Bewaffnet mit Tastatur und Parser geht's an's Werk
Lange vor LucasArts' SCUMM- oder Sierra-eigenen Point-and-Click-Engines wurde noch ein so genannter Parser zu Interaktion mit der Umwelt verwendet. Mittels den Pfeil-Tasten kann man Graham durch die Landschaft watscheln lassen, was Einiges an Spielzeit in Anspruch nimmt. Dabei muss die jeweilige Taste nur einmal für eine gewisse Richtung gedrückt werden, denn Graham läuft den eingeschlagenen Weg selbstständig weiter, doch fern jeder Logik. So bleibt er zwar vor Hindernissen stehen, doch rennt er a la 'Lemmings' in jedes nur erdenkliche Verderben. Ob See oder Abhang, Graham kann so ziemlich jeder Tod ereilen, daher sollte man ihn genau ihm Auge behalten und durch nochmaliges Drücken der Richtungstaste bleibt dieser kurzerhand stehen und wartet auf weitere Befehle.

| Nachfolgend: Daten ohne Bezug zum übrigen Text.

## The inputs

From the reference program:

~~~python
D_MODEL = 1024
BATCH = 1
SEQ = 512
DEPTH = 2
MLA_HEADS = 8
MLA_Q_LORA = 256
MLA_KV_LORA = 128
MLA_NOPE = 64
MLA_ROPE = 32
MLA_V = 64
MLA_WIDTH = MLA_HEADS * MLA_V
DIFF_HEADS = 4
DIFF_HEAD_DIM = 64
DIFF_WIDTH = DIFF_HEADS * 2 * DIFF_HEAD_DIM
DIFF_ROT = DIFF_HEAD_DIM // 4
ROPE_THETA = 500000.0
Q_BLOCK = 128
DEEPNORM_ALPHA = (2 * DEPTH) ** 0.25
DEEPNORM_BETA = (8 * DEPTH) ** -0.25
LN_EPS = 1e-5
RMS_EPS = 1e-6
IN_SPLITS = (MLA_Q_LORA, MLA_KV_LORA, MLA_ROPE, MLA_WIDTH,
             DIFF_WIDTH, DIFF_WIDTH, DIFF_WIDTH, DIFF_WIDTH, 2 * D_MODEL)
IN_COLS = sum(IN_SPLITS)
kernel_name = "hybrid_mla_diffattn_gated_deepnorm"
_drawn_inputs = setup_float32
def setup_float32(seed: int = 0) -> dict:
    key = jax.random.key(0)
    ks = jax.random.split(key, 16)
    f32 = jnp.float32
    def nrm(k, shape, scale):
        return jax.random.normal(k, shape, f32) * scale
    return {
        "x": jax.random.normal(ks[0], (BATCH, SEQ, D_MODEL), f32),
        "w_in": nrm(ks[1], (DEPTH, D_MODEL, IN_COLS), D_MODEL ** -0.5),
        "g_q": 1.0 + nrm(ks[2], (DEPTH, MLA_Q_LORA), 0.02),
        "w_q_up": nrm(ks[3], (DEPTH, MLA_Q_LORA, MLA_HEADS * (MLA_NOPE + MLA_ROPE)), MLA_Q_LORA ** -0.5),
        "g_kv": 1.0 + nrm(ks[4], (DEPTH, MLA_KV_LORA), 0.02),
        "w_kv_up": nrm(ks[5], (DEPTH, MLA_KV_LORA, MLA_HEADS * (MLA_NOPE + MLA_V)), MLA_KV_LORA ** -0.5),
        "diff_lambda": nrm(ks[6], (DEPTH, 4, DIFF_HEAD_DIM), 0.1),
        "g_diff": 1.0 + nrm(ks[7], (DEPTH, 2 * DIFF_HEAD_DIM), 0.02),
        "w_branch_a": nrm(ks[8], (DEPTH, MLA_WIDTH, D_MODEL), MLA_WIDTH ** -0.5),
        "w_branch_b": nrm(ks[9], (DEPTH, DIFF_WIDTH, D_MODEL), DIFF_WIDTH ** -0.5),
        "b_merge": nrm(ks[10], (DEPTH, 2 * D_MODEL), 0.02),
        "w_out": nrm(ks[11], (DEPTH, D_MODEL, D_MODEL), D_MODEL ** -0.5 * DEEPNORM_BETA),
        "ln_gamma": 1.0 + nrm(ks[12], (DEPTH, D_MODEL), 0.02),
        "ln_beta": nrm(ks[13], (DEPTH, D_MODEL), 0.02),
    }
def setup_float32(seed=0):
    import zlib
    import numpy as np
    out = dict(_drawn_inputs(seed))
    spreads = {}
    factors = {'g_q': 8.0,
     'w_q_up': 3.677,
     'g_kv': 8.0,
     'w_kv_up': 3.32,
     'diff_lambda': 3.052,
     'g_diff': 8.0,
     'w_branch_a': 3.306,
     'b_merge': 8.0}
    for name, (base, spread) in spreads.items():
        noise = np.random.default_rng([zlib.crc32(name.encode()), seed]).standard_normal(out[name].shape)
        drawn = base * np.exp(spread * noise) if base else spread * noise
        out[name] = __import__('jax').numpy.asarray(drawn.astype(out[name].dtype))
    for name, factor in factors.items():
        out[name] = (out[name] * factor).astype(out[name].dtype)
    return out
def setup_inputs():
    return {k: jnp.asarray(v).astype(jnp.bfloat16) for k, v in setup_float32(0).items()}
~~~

Doch die Schwierigkeit liegt nicht in der Steuerung, sondern in der exakten Bedienung des Parsers. Computertypisch werden Schreibfehler konsequent vom Parser benörgelt und da 'Kings Quest' ausschließlich in englischer Sprache erschien, sollte man daher mit mehr als nur Grundkenntnissen ans Werk gehen. Hat man ein Objekt zur Interaktion gefunden besteht die Parserzeile lediglich aus dem Tätigkeitsverb und dem zu nutzenden Gegenstand. Möchte man also einen Felsen bewegen geht dies ganz einfach mit
move rock oder mit zweiteiligem Inhalt
give cheese to rat. Nach kurzer Einarbeitungszeit und ausreichenden englischen Kenntnissen sollte das Adventure daher zu lösen sein. Es gibt zwar hier und da kleinere Probleme, aufgrund der Parsersteuerung, doch die Rätsel an sich sind nicht sehr anspruchsvoll.
Technisches und Fazit
Aufgrund des hohen Alters des 405-KByte-Datenvolumens brauchen wir natürlich nicht noch einmal näher zu erwähnen, dass das Adventure technisch in allen Bereichen völlig veraltet ist. In billiger, aber bunter, Grafik, mit PC-Speaker-Sounduntermalung geht's forsch an's Werk. Alles zusammen ergibt einen richtig angestaubten Klassiker, den man als Fan der Reihe zumindest kennen sollte.